La spada di Damocle di Ghwell non è l'unica a su Serraj: l'Est della Libia, la Cireanica ricca di petrolio, è in mano all'ex generale gheddafiano Khalifa Haftar, un vecchio arnese armato dalla Cia, esiliato dal Colonnello, infine tra gli insorti delle rivolte del 2011, ma del quale gli oppositori non si sono mai fidati e viceversa. Non a caso, il principale nodo irrisolto della Libia post-Gheddafi è la divisione tra Cirenaica e Tripolitania: Haftar tenta continuamente di mettere in piedi organismi politici, finanziari e militari nel capoluogo dell'Est Bengasi.

LA VARIABILE HAFTAR. Lì, e non nella lotta al Califfato dell'Isis a Sirte, ha concentrato tutti i suoi sforzi militari, spinto sembra in questo momento soprattutto dalla Francia, decisa insieme all'Egitto ad accaparrarsi la regione della Cirenaica ricca di idrocarburi.
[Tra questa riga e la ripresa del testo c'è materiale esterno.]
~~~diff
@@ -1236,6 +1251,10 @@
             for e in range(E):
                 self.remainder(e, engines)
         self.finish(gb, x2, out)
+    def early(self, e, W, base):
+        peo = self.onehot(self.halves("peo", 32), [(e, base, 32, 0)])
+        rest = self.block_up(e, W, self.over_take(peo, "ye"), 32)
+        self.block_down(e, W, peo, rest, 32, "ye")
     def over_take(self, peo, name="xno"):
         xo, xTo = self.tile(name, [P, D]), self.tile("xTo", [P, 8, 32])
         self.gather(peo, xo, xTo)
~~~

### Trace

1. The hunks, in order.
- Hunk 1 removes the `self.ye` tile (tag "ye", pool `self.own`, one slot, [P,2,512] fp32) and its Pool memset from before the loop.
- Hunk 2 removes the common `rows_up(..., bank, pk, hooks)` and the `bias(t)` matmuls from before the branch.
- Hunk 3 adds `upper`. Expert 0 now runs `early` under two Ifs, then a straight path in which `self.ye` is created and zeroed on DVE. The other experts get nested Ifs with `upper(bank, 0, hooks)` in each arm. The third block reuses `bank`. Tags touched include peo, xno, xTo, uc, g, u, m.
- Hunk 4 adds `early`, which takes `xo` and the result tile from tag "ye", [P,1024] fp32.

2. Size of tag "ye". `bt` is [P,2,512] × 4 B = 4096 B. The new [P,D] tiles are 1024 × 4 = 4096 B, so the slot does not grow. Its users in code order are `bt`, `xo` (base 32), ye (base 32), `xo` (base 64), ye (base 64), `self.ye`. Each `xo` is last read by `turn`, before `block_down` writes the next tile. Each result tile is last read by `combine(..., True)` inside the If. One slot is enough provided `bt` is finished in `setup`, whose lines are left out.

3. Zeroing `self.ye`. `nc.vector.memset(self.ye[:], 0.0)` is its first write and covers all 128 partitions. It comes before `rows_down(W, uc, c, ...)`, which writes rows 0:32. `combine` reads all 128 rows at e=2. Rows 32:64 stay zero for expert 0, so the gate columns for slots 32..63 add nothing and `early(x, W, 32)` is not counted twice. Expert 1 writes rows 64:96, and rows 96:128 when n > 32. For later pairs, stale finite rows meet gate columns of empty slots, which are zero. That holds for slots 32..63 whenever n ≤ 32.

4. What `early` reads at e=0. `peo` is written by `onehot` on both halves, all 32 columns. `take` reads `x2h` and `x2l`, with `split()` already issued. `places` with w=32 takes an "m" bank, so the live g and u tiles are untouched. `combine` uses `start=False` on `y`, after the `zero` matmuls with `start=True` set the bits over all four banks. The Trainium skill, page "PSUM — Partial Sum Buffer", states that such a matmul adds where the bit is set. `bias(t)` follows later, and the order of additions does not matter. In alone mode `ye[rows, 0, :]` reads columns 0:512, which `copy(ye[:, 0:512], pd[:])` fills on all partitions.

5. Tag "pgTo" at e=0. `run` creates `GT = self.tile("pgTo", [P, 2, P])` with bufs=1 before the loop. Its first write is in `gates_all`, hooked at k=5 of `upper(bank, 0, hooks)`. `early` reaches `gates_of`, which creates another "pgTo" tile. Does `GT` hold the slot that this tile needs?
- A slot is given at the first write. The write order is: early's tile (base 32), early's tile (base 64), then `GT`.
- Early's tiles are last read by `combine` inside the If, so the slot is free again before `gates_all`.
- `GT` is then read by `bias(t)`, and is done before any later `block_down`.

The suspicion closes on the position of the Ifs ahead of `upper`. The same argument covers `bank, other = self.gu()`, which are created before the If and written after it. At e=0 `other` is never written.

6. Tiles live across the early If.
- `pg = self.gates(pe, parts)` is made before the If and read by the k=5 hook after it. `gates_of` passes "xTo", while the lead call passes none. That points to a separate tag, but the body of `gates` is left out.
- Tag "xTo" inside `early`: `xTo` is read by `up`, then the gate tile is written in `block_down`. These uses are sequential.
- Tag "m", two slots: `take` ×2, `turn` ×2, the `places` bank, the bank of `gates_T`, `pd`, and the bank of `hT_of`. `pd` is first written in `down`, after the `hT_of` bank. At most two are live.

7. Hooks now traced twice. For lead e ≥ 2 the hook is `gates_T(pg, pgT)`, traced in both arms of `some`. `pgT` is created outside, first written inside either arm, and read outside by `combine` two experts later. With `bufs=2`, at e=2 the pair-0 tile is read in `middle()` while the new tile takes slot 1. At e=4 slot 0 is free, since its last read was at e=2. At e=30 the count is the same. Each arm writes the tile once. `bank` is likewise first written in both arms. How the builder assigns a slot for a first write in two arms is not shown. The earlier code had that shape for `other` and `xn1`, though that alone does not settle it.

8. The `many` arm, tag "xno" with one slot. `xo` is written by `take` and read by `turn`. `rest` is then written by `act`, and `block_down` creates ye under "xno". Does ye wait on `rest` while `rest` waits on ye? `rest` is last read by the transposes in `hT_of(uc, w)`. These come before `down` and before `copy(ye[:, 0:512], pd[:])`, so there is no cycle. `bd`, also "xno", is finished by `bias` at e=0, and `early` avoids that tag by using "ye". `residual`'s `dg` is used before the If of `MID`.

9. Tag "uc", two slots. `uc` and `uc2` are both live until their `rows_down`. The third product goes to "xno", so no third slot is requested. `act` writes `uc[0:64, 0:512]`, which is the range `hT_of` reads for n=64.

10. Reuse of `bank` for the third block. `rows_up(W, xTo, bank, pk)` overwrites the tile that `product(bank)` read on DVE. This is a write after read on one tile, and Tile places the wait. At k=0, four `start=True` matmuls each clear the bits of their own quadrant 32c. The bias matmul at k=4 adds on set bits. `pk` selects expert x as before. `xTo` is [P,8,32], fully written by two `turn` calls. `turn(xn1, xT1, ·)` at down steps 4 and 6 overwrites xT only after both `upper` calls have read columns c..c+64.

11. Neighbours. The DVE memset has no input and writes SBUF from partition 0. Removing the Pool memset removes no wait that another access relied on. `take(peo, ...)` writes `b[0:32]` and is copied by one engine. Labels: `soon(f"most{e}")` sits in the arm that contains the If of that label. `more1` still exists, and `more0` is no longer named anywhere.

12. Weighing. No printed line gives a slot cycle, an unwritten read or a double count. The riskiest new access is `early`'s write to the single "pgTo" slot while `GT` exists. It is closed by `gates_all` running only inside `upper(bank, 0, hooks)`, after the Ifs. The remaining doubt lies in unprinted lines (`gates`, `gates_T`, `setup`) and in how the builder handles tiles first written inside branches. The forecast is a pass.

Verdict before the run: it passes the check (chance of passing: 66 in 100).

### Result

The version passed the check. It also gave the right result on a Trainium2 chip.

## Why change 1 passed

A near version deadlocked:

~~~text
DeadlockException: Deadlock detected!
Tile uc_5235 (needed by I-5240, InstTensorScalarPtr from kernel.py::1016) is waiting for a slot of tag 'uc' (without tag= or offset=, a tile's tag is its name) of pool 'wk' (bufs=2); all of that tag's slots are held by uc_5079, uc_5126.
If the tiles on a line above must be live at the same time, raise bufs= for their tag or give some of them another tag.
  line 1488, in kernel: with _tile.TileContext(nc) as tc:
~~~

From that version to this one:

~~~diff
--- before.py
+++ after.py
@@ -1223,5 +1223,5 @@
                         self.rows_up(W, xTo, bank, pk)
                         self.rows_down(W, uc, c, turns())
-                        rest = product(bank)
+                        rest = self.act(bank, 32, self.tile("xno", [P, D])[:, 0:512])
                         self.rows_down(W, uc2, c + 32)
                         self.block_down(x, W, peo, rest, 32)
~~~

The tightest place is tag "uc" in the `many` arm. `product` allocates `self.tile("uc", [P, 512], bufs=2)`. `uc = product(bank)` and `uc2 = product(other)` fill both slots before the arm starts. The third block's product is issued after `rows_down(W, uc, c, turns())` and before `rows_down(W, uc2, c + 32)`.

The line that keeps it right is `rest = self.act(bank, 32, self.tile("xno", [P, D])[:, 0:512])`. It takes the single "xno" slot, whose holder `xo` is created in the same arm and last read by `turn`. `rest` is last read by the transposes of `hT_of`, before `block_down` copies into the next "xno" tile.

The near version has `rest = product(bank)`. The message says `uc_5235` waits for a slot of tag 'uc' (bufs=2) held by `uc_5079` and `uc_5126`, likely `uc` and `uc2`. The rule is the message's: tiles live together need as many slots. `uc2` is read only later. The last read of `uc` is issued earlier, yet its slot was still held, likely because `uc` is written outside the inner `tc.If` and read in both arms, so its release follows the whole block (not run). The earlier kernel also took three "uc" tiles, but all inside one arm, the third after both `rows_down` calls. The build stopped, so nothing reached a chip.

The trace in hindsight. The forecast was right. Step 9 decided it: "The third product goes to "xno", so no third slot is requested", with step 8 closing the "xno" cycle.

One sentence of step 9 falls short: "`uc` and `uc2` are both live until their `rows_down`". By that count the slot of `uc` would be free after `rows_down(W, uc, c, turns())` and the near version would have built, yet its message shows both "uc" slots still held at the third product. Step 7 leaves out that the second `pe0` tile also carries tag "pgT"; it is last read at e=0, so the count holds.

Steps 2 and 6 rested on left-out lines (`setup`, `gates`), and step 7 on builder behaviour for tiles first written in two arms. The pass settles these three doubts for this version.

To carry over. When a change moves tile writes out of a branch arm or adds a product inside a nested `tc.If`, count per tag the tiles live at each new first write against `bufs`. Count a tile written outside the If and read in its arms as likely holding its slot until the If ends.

Proprio per l'importanza strategica dei territori controllati da Haftar, in realtà nessuna potenza occidentale ha troncato i rapporti con il generale, nonostante il suo rifiuto ostinato a firmare l'accordo dell'Onu per il governo di unità nazionale.

I POZZI DELLA CIRENAICA. Anche l'Italia, alleata con Misurata come inglesi e americani, mantiene aperto un canale con Haftar che da Serraj pretende il ministero della Difesa e altre contropartite. Ha insediato manu militari suoi sindaci, di fatto ras militari, nell'Est e anche nel Fezzan, la parte meridionale della Libia, centrale anche per controllare il più possibile i traffici dalle frontiere e lungo le rotte del Sahara. Agli italiani che si accordano con Serraj ha tuonato: «Vi siete schierati dalla parte sbagliata».

Anche la guardia costiera libica è collusa con i trafficanti di migranti, che controllano gli impianti di petrolio con le loro milizie

I contenziosi territoriali ed economici tra fazioni di tribù irriducibili che si trascinano dalla caduta di Gheddafi hanno incancrenito le divisioni politiche, deteriorando il benessere economico e alimentando le economie nere parallele, anche del traffico illegale e di petrolio e di migranti che l'Italia, con il nuovo accordo con la Libia, si propone di contrastare.

LE MILIZIE DEI TRAFFICANTI. La guardia costiera libica - che il ministro della Difesa Roberta Pinotti, dopo l'addestramento degli italiani, intende far passare alla «fase 2» di controllo e intercettazione dei barconi in acque libiche - è per esempio collusa con gli scafisti e i contrabbandieri. Potenti clan della costa tra Tripoli e la Tunisia si arricchiscono con il lucroso giro dell'immigrazione verso Lampedusa, costruendosi milizie che poi presidiano gli impianti petroliferi, gestiti anche da italiani, della zona.

L'inflazione e la mancanza di liquidità hanno spinto, negli ultimi anni, sempre più famiglie del ceto medio a vivere dell'indotto dei migranti. Alla spartizione della torta partecipano anche mele marce delle autorità costiere. L'aver colpito alcuni barconi, dopo la crisi economica, è la principale causa dei black out di energia elettriche che fanno saltare la luce e i collegamenti Internet anche per 13 ore al giorno a Tripoli.

UN PERCORSO LUNGO. Le milizie locali reagiscono al blocco degli stipendi o ai danni a trafficanti boicottando gli impianti. Perrone ha definito la riapertura dell'ambasciata a Tripoli un «investimento politico» ma l'investimento dell'Italia dovrà essere soprattutto economico, militare e di grande moral suasion tra le parti. Alla fine, il Califfato dell'Isis a Sirte è stato il problema più rapido da risolvere.